**TASK INSTRUCTIONS**.
Comb through the entries for "ranking" and pull out each line that holds it.

**INPUT DATA**.
----
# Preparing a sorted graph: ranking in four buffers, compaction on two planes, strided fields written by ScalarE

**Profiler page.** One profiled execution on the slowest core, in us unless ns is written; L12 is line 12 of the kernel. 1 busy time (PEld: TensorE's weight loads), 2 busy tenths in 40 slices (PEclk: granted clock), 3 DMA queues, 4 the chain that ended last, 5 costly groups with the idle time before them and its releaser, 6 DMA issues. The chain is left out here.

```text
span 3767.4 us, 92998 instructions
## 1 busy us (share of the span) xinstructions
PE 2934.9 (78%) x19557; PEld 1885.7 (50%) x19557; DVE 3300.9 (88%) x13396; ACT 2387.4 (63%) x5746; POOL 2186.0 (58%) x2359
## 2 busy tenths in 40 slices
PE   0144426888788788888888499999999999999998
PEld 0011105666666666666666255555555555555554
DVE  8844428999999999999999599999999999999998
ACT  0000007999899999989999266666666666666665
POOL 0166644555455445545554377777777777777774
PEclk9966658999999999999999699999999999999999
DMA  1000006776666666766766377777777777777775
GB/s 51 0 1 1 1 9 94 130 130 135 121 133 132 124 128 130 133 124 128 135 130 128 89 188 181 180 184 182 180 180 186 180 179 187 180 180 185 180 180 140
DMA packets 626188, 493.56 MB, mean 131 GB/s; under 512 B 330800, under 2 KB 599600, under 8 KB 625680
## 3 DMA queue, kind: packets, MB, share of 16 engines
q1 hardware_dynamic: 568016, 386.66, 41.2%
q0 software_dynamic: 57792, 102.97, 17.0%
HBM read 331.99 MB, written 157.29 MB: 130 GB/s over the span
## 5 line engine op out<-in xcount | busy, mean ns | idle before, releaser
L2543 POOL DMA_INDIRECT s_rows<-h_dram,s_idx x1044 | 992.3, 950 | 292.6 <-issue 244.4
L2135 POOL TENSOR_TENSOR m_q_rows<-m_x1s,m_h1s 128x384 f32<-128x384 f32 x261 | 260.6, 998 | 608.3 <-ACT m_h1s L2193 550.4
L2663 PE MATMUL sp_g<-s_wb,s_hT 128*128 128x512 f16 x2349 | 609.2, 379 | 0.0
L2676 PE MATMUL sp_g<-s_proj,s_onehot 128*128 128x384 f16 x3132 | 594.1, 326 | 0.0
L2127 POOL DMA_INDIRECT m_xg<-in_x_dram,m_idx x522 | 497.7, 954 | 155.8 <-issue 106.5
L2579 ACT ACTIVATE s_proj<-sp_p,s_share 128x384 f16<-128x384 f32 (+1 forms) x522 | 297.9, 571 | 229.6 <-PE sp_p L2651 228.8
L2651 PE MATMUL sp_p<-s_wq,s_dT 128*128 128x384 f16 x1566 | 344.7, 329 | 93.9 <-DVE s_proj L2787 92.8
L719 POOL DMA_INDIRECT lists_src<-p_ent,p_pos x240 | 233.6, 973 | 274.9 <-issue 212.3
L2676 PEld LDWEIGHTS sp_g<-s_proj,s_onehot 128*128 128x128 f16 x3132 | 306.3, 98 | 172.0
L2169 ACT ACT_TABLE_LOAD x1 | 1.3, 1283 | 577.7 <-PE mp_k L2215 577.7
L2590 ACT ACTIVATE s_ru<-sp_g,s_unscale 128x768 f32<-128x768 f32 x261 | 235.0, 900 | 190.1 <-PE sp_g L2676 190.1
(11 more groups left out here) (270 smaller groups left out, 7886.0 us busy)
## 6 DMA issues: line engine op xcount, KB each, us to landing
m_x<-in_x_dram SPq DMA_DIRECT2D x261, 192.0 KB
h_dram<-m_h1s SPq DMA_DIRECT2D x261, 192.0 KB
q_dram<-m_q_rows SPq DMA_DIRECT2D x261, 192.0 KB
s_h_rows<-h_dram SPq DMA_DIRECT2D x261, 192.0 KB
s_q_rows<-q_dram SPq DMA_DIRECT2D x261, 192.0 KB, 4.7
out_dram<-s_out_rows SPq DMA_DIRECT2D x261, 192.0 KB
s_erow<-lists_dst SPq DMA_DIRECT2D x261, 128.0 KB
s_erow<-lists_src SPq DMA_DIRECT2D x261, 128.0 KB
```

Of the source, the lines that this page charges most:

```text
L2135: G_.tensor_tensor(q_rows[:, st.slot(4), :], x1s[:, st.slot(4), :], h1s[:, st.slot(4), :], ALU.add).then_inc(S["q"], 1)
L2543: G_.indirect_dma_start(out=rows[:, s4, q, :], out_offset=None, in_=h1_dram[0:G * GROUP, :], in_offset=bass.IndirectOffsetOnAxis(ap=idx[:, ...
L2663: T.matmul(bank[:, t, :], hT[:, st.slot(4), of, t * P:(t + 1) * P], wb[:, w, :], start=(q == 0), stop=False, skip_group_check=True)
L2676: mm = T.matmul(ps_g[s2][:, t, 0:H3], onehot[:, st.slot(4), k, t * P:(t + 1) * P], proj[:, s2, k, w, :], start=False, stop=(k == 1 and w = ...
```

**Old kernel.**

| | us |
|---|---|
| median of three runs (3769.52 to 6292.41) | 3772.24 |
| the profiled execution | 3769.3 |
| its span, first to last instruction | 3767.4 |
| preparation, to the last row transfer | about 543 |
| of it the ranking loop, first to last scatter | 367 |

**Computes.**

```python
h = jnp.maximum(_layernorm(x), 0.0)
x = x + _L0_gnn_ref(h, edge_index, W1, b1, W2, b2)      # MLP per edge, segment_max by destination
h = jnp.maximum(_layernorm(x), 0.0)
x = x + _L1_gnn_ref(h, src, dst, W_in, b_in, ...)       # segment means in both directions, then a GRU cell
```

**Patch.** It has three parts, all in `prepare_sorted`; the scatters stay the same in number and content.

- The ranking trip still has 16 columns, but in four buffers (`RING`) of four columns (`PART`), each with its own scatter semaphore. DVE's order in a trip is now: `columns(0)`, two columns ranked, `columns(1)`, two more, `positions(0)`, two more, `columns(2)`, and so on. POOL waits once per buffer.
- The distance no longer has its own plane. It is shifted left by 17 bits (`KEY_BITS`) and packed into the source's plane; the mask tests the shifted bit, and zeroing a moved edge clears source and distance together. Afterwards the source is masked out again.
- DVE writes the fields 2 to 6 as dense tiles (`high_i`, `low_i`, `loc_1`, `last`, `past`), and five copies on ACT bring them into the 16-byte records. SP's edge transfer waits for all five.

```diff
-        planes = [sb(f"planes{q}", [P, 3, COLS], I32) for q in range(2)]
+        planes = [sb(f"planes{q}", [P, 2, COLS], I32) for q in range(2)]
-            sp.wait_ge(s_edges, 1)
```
----
**REPLY**.
# Preparing a sorted graph: ranking in four buffers, compaction on two planes, strided fields written by ScalarE
| of it the ranking loop, first to last scatter | 367 |
- The ranking trip still has 16 columns, but in four buffers (`RING`) of four columns (`PART`), each with its own scatter semaphore. DVE's order in a trip is now: `columns(0)`, two columns ranked, `columns(1)`, two more, `positions(0)`, two more, `columns(2)`, and so on. POOL waits once per buffer.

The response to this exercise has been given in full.